Ms J Killian (COPE) clarified that the appointment of Mr Manyi had not been clearly understood by all Members.  The report from the MDDA reflected the current status of the progress that had been made in addressing the transformation issue.

Ms M Shinn (DA) said that oversight visits to community media organisations revealed that many were struggling financially.  Many were published in indigenous languages.  She asked if the purpose of directing a portion of government advertising expenditure to community media was to allow the organisations in poorer communities to become financially viable.  She wanted to know if measures were in place to ensure that government advertising spending was effective.  She said that the Sector Education and Training Authorities (SETA’s) had been a failure.  The advertising schools had been dynamic and successful and she queried the continued involvement of the SETA.  She understood the need of the various stakeholders to work together but she found the relationship between the MDDA, ACA and ASA to be too “cosy”.

Ms W Newhoudt-Druchen (ANC) noted that the issue of the transformation of the industry was first addressed by the Committee in 2002.  She asked why it had taken so long before any progress had been made.  She asked for an explanation of how media brokers operated and why community media did not benefit from government advertising spending.  During oversight visits to community media entities, it was found that the MDDA provided funding for a period of three years.  She asked how the community media organisations were sustained after the initial three year period.  She asked how the activities reported on during the briefing would assist communities.  She noted that 25% of advertising spending had been committed to community media and she wanted to know how effective this had been and what benefit there had been to the community.  She asked for an electronic copy of the MACSA Charter to be e-mailed to Members.

Mr B Steyn (DA) asked for more clarity on unregulated players in the industry.  He understood that transformation of the industry was work in progress but target dates to achieve the objectives had not been included in the briefing.

Ms R Morutoa (ANC) observed that much had been achieved.  Previously there was little understanding between the MDDA, ACA and ASA and she was pleased to see that this matter had been resolved.  She asked if the MDDA was involved in an initiative in Namaqualand to promote the indigenous Nama language.

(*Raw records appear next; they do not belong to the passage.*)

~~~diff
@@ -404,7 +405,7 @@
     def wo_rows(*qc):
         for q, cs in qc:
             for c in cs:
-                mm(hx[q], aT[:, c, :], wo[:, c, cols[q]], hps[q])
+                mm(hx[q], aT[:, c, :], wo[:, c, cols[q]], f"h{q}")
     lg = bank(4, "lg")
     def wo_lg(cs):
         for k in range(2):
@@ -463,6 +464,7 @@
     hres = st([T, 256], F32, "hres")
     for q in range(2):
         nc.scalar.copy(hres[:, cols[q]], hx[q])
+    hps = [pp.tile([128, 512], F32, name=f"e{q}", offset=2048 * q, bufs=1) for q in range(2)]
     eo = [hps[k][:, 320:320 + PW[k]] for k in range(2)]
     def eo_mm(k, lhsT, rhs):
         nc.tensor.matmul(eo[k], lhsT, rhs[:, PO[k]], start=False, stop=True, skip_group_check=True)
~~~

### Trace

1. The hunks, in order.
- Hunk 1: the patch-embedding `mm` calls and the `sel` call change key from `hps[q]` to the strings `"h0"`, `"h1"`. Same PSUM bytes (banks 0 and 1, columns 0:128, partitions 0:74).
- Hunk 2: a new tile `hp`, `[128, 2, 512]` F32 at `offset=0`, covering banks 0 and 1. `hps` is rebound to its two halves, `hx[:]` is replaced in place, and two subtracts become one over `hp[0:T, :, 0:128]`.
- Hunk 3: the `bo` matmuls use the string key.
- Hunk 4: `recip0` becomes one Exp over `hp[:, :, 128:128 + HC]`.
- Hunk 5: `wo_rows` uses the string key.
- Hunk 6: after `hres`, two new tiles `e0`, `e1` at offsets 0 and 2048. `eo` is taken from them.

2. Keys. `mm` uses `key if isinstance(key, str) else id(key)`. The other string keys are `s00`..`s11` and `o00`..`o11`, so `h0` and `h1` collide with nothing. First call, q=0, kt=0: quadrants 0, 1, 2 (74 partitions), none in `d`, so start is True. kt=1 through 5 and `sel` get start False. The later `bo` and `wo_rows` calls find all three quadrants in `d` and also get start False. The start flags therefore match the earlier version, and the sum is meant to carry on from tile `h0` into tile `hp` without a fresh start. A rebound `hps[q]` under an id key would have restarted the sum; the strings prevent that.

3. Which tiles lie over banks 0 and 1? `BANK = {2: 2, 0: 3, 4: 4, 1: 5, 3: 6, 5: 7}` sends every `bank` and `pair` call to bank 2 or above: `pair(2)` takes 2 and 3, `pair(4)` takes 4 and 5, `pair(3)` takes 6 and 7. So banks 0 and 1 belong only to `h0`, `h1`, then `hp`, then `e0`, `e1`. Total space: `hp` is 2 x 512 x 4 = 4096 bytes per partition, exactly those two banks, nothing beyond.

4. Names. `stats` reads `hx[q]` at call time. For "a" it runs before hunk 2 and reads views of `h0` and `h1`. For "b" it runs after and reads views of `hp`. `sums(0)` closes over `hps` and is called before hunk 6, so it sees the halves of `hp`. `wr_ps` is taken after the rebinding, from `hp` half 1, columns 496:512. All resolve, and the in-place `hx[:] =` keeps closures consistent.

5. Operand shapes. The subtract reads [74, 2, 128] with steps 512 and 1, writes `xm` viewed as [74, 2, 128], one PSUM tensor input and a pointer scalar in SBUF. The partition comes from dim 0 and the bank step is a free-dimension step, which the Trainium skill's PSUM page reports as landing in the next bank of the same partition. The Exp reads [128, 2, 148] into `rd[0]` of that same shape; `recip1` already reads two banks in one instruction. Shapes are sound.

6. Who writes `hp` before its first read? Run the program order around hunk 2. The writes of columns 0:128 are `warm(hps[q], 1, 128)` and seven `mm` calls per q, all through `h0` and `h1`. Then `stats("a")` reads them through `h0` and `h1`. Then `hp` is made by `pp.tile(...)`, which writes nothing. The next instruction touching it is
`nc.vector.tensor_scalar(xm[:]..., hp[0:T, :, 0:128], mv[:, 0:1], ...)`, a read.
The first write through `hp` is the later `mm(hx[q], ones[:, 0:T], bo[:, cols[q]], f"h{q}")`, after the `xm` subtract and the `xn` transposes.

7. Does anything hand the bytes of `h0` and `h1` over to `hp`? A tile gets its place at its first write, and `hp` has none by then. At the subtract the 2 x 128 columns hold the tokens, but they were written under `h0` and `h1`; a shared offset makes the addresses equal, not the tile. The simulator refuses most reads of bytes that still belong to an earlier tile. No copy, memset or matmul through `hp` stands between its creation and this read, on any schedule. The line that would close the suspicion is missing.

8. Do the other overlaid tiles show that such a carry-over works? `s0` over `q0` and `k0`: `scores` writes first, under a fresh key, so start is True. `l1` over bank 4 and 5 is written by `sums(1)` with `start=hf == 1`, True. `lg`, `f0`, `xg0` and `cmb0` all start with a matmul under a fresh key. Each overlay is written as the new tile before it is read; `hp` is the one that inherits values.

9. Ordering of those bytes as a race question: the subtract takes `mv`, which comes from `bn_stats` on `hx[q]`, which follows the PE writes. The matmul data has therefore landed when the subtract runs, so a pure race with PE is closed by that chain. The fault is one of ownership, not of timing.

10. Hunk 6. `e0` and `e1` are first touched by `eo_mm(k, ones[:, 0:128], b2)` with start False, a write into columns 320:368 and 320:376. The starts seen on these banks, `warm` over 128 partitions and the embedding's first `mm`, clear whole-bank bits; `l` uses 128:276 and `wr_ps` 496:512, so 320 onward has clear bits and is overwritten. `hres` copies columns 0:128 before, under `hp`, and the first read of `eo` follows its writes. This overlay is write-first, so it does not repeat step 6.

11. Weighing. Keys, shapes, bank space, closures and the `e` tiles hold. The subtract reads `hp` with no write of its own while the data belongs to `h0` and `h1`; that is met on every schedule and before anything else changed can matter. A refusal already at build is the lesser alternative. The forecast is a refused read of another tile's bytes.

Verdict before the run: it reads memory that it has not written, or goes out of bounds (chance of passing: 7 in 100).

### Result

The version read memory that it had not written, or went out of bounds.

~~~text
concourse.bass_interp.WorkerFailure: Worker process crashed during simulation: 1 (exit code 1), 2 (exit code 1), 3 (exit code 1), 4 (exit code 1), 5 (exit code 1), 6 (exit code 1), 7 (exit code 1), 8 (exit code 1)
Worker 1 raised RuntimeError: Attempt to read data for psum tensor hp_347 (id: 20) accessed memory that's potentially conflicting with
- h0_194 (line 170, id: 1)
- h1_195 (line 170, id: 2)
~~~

Mr Mtimde explained that the 25% advertising spending commitment to community media was made by BrandSA in particular.  The commitment from government was to increase the allocation of advertising spending to community media in order to increase the access of community media to advertising revenue, promote media diversity and to reach target audiences, particularly in remote rural and disadvantaged communities.  The annual report of the MDDA reflected the increase in government commitment.  The distinction between community media and privately-owned local community newspapers must be clarified.  Community media organisations were not regarded as charities but were considered to be essential communication tools that were owned and operated by the communities they served.  Financial support was aimed at promoting the communication agenda.  The MDDA recognised that certain community media organisations could not be sustained financially by the local community; others only required start-up funding and others requested funding for specific projects.  The varying financial realities were taken into account by the Agency when applications for funding were considered.  Communities benefited directly from increased revenue from government advertising as the community media entities became more financially viable and less dependent on MDDA grants.

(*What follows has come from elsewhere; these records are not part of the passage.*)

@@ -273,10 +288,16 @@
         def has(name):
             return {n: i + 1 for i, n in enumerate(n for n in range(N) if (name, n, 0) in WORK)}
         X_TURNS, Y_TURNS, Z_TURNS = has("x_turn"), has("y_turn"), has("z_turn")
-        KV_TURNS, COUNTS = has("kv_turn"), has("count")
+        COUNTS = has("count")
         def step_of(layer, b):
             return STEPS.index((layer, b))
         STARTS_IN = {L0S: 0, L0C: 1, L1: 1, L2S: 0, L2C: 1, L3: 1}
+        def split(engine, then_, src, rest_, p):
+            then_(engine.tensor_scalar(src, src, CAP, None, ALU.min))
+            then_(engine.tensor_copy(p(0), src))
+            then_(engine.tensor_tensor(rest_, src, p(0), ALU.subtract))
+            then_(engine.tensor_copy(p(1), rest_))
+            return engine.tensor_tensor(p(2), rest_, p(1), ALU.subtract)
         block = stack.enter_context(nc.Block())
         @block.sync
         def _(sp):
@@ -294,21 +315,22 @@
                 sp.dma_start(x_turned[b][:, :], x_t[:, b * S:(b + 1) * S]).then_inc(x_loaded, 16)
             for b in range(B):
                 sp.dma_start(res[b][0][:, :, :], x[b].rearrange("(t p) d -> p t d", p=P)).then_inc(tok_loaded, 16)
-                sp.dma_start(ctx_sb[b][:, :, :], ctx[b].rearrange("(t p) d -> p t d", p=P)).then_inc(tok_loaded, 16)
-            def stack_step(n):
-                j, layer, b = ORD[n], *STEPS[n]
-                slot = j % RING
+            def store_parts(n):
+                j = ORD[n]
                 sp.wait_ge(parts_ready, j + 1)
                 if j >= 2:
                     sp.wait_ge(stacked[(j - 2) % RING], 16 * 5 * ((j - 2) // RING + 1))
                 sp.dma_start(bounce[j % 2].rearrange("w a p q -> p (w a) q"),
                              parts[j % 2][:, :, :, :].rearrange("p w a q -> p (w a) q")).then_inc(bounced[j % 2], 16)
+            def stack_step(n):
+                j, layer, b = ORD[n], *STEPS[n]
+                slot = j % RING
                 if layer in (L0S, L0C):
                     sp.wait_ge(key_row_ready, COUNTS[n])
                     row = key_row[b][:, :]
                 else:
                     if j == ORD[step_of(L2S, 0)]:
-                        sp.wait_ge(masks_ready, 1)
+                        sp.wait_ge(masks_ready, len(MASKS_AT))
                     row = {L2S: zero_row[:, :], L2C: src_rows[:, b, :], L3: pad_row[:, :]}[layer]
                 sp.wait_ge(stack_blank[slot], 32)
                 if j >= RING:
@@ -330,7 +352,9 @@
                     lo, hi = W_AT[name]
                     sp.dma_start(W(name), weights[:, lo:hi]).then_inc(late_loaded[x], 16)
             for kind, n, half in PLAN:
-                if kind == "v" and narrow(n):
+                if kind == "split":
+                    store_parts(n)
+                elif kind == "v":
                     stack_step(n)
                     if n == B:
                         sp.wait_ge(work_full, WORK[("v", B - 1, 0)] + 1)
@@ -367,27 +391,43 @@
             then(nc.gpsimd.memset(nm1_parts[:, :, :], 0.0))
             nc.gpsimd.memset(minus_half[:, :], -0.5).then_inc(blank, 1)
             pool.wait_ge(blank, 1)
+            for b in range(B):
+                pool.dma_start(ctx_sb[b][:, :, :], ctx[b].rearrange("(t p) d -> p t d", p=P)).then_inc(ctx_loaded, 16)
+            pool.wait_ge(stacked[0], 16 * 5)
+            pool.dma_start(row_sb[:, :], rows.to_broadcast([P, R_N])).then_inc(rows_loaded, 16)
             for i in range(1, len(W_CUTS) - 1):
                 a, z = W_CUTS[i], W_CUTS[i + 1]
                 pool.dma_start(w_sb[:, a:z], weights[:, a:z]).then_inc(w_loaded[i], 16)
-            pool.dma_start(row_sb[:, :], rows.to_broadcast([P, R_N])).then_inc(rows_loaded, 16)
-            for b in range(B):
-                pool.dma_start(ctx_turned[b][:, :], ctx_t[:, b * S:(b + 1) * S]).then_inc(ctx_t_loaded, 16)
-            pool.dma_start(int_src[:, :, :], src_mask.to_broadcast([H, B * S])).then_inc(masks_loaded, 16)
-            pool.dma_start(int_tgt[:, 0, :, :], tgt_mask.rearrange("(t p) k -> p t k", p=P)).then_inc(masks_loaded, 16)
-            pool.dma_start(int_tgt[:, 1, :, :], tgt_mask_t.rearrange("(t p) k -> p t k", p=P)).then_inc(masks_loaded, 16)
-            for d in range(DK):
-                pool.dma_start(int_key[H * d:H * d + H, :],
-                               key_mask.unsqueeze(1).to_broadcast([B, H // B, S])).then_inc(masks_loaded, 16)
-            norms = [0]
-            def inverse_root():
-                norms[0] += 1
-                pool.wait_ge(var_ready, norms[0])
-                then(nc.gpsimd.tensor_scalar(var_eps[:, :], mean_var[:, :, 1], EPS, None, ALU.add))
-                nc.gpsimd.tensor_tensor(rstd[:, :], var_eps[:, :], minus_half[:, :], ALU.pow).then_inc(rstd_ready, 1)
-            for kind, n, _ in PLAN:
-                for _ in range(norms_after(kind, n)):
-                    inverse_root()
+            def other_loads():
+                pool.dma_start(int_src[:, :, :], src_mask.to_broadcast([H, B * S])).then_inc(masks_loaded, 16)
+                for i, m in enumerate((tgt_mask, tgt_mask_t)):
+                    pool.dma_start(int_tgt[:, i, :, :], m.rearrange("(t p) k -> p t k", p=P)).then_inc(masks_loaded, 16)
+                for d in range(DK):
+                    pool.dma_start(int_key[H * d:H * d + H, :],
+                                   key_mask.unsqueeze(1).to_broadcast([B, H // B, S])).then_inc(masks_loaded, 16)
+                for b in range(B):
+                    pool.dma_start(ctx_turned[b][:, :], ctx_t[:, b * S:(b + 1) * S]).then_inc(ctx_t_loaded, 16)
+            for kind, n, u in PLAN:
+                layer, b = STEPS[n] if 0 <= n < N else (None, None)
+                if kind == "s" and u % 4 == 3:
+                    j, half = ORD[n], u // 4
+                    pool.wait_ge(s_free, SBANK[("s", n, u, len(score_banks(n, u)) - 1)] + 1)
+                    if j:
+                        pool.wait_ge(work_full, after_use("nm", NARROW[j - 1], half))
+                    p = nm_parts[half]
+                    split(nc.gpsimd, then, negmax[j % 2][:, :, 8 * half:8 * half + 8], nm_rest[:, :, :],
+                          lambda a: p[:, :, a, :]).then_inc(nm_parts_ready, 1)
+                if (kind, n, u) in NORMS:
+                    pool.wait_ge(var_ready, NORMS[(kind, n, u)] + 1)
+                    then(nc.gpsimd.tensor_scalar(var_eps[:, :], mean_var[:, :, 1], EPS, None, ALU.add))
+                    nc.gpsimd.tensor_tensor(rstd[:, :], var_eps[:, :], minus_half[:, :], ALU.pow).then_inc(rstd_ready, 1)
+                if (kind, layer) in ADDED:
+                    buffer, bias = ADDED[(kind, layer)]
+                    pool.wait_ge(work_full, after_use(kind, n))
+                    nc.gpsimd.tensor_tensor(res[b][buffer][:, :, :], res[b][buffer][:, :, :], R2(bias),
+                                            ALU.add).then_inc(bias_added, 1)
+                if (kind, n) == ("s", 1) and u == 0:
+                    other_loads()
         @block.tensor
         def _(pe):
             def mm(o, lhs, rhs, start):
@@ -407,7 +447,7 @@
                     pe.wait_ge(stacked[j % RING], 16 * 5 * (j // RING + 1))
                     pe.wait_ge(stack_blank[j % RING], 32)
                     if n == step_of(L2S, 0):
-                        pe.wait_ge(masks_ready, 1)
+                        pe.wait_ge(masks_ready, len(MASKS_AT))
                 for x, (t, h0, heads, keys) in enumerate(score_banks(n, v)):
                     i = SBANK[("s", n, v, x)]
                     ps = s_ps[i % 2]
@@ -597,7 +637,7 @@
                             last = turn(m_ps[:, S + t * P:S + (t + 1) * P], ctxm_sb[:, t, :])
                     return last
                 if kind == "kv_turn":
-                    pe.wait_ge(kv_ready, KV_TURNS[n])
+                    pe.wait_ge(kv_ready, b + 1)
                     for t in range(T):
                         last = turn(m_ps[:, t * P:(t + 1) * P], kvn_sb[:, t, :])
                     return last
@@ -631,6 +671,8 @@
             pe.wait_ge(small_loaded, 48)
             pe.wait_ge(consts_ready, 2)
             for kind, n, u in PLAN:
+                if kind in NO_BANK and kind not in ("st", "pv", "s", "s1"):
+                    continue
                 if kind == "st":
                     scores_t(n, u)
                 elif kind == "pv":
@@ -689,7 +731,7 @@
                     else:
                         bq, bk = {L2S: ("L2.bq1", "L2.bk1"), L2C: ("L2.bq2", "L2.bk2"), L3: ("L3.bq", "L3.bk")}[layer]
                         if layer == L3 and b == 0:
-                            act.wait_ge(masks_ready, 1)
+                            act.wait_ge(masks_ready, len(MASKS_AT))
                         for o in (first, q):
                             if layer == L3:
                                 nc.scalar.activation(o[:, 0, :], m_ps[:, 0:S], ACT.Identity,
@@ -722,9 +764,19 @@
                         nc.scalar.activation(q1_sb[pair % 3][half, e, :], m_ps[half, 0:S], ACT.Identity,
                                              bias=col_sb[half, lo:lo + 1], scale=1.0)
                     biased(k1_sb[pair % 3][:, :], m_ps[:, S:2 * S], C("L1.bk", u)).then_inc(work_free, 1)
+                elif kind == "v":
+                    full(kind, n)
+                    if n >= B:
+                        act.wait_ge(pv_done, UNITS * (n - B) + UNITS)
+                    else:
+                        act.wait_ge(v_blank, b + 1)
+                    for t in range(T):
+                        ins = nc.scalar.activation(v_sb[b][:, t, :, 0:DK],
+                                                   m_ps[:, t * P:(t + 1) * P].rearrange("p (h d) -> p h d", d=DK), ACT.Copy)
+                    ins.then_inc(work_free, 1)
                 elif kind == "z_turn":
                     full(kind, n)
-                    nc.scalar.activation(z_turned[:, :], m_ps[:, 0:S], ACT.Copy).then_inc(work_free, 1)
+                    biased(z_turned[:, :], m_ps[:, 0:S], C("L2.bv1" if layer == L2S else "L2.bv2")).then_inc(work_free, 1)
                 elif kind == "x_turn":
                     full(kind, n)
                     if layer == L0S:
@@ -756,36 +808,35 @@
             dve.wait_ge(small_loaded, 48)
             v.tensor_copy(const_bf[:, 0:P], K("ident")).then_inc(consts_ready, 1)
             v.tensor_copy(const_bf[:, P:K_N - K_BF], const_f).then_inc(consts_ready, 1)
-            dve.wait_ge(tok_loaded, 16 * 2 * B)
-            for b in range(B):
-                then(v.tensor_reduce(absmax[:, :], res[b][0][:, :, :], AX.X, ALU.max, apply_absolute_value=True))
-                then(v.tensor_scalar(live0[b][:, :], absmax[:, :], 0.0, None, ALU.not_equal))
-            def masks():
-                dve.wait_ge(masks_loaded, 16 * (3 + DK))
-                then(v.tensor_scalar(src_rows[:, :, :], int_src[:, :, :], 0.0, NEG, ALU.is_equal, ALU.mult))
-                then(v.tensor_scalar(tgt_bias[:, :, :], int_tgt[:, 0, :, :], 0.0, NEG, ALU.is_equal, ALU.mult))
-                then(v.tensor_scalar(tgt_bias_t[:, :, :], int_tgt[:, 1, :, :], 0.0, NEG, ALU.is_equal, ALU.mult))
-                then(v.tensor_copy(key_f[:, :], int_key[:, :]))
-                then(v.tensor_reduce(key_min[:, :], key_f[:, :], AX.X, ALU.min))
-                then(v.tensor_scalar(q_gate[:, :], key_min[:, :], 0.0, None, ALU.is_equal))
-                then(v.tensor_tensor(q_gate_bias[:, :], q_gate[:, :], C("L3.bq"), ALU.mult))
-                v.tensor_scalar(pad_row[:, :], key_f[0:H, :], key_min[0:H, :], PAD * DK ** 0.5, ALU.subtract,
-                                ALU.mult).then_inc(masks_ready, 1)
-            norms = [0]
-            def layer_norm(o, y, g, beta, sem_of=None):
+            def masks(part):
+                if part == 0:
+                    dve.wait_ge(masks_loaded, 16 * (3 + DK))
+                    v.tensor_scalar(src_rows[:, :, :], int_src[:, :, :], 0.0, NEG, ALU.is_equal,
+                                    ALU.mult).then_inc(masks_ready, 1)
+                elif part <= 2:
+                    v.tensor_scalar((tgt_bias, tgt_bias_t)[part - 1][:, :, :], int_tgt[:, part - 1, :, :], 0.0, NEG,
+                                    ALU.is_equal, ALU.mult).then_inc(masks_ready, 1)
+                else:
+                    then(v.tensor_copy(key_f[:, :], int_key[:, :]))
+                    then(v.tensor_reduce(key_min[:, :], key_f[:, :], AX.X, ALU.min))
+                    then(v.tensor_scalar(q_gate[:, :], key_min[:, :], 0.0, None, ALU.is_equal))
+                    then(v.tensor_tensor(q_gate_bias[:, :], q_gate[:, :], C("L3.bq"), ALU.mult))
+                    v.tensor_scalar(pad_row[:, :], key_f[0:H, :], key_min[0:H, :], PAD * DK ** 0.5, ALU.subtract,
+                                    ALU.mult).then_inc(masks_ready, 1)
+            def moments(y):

Mr Mtimde disagreed that the SETA’s had been a failure.  The extent of the effectiveness of the SETA’s had not been established.  The SETA’s could add value to skills development and skills retention and contribute to the growth of the sector.  The MDDA continued to work with the SETA’s and a more detailed report on training outcomes could be provided.  The proposed online booking system would assist with monitoring the effectiveness and impact of advertising campaigns.  The system would generate reports from the data provided.

Mr Mtimde said that the parties involved in the transformation process were separate entities, each with its own mandate and areas of focus.  The parties needed to work together and share a common understanding in order to achieve the objectives.  A good working relationship had been developed, which was bearing fruit.  Significant progress had been made since the initial Parliamentary probe into the advertising industry in 2002.  The gazetting of the MACSA Charter in August 2008 was a milestone, although challenges with compliance and effectiveness remained.  It was necessary to strengthen the mechanisms for implementing the Charter.  The MDDA was an organ of State but worked closely with industry bodies.  The Agency was in a position to identify the players in the sector and to assess performance in the market.  The MDDA had engaged with individual media owners and other bodies in the print media sector to clarify the definition of community media in the MDDA Act, to assess the performance of the sector in achieving transformation and to ensure that accurate reports were submitted.  Definite target dates and timelines had been set for the various programmes of the MDDA.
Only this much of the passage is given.